Class 10 · Unit 2: Modelling · Lesson 2.1 · 40 min
AI, ML and DL, and the words for data
The washing machine box says “AI”. Is it lying?
Today you will: Tell AI, ML and DL apart · Point to the features and the label · Say what training and testing data are for
Story
The new washing machine arrives at Bilal's house with a sticker across the front in gold letters: AI WASH.
Bilal: “It's intelligent. It knows how dirty the clothes are.”
Hiba: “How?”
Bilal: “A sensor. It measures how cloudy the water is, and if it's cloudy it washes longer.”
Hiba: “So somebody wrote a rule: cloudy means longer. Does it get better at washing after a year?”

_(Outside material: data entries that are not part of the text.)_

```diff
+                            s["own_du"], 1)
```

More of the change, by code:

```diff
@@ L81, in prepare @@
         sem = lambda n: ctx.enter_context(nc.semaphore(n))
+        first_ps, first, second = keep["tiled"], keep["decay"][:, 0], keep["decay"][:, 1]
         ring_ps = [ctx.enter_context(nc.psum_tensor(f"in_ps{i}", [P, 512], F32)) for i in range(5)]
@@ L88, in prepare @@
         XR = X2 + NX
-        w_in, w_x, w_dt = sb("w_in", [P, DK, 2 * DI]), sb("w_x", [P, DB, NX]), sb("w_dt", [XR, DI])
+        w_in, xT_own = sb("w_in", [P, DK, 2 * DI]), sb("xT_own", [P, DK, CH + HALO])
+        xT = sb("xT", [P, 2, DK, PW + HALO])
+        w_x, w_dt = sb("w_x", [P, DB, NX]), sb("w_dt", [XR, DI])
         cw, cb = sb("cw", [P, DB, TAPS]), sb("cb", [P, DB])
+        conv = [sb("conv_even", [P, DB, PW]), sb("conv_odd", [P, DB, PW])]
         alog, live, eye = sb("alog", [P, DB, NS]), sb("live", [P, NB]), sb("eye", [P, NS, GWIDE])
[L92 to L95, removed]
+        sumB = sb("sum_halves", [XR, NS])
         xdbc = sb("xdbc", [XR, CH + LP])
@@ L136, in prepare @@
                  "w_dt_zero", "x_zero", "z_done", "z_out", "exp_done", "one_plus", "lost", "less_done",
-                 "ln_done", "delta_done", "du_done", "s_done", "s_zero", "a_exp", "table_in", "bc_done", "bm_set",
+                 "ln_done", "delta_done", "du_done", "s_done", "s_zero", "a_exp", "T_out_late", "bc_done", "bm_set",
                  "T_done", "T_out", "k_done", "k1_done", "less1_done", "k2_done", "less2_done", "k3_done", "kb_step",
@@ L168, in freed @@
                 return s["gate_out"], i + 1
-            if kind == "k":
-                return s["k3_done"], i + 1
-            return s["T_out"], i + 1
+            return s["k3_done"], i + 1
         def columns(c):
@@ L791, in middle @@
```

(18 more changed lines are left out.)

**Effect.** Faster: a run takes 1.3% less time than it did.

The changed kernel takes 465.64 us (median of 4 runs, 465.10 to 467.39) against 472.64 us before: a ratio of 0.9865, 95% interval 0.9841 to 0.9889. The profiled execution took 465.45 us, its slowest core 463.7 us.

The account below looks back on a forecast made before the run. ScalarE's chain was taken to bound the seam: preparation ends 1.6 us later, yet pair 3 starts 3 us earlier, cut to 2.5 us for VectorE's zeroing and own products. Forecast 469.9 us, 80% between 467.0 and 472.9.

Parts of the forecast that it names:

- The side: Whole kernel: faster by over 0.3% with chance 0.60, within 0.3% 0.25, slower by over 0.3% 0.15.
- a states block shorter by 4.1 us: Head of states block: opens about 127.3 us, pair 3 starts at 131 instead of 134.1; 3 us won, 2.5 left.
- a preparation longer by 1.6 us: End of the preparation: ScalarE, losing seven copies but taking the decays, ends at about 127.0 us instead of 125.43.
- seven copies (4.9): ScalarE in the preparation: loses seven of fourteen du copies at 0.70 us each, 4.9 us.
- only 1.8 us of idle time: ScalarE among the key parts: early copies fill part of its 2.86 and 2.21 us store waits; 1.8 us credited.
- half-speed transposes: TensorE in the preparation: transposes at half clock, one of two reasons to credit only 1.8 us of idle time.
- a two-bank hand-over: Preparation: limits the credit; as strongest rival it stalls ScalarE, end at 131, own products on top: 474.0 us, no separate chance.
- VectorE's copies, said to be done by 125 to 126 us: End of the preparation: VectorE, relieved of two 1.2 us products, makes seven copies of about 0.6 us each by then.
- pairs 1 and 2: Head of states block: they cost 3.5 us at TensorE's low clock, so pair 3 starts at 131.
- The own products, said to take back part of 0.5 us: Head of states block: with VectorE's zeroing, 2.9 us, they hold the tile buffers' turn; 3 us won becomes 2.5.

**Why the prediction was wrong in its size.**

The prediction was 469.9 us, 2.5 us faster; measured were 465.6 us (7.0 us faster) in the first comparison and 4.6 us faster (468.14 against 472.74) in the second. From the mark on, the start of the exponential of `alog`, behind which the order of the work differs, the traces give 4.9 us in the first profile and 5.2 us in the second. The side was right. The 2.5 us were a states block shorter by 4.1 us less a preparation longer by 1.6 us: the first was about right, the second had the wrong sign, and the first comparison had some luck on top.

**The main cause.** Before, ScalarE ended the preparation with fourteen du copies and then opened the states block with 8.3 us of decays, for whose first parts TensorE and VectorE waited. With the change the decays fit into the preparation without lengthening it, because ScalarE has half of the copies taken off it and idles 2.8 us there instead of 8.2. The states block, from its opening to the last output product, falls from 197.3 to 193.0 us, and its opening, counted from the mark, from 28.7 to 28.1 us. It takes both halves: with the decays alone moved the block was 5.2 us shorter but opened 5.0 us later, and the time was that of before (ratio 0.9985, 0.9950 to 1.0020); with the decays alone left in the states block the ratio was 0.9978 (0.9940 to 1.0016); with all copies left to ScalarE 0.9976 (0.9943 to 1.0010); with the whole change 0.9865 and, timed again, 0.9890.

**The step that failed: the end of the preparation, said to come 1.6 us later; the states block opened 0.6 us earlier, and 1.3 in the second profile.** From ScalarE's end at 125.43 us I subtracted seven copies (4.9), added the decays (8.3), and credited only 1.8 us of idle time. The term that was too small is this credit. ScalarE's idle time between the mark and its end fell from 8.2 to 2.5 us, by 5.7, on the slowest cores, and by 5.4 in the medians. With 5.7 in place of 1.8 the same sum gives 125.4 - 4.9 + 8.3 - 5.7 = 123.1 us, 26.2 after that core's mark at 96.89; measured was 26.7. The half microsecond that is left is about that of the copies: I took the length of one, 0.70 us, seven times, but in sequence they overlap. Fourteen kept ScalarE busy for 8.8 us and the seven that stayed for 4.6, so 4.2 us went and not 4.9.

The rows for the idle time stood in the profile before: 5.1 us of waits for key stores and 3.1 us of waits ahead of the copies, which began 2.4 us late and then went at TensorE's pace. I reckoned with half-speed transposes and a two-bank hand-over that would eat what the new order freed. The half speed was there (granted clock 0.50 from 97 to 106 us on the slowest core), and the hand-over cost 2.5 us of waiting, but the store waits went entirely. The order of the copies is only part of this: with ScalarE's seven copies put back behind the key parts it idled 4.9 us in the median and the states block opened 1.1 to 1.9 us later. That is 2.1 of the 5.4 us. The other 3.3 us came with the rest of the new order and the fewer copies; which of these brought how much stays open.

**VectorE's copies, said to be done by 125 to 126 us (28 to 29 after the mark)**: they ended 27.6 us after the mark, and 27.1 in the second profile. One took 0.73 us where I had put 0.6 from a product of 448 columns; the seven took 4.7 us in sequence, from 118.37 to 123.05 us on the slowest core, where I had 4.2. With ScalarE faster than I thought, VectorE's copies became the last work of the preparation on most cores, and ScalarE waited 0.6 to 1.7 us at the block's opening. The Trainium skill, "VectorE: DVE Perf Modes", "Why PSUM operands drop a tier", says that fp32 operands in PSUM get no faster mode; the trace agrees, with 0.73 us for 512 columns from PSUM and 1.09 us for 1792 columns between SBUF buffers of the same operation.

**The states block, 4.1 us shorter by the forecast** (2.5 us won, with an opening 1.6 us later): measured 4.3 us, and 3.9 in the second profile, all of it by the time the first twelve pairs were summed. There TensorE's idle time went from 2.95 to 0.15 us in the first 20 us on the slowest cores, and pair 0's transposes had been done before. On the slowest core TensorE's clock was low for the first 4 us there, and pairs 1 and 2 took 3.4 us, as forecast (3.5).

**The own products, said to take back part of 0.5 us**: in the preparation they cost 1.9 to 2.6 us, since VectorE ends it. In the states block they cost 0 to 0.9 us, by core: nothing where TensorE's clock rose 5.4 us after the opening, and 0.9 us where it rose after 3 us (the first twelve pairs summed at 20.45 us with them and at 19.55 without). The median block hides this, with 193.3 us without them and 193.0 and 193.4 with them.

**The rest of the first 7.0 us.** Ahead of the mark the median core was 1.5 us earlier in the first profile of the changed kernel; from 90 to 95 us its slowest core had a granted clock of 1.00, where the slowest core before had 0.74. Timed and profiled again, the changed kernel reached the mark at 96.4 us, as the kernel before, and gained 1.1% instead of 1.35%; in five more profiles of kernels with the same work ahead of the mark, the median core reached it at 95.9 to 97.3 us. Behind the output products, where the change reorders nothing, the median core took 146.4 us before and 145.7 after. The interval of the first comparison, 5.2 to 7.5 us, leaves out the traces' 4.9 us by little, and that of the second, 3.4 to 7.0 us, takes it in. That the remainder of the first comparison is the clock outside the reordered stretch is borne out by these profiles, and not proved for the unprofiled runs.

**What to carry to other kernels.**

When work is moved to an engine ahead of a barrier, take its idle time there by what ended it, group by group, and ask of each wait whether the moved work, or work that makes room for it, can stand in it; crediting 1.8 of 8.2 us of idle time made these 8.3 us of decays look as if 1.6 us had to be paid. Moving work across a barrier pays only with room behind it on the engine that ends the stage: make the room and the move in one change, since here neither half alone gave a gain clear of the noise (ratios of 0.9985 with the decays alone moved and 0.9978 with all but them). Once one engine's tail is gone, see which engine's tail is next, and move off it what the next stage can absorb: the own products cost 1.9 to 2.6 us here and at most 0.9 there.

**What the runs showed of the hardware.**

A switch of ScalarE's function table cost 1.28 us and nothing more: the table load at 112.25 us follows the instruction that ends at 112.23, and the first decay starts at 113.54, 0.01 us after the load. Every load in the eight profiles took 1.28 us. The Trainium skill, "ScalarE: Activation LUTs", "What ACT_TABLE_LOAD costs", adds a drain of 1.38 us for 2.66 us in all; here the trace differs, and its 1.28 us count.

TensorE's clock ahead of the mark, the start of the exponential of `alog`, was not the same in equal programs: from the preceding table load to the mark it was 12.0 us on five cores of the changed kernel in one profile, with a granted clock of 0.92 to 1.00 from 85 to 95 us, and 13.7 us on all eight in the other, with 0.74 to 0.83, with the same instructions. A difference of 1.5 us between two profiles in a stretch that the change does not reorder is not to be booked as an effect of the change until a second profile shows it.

Bilal reads the sticker again. "It doesn't say that."
Hiba: “Then it might be AI. But it isn't learning anything.”
Watch
Three circles, and the words for data — — scan code 10.2.1 in the printed book.
Warm up your fingers
Skill: column names, fast and exact (5 min)
-
On typing.com: the symbols lessons.
-
Type three times, eyes on the screen:
apple,weight_g,red_percent,sweetness_brix,shape_ratio,variety -
Underscores need Shift. Commas, no spaces. Goal this term: 38–44 WPM at 95%.
On the laptop
You need: LibreOffice Calc · ai-ml-dl.ods · datasets/apples.csv
Mission 1: Three circles (8 min, in pairs)
- ☐1
Open sheet Systems in
ai-ml-dl.ods. For each of the ten systems, write AI, ML or DL — the smallest circle it fits in. - ☐2
Use one question: does it get better from examples, or does it follow rules someone wrote? Rules only → AI. Learns from examples → ML. Learns from huge data, like photos or speech → DL.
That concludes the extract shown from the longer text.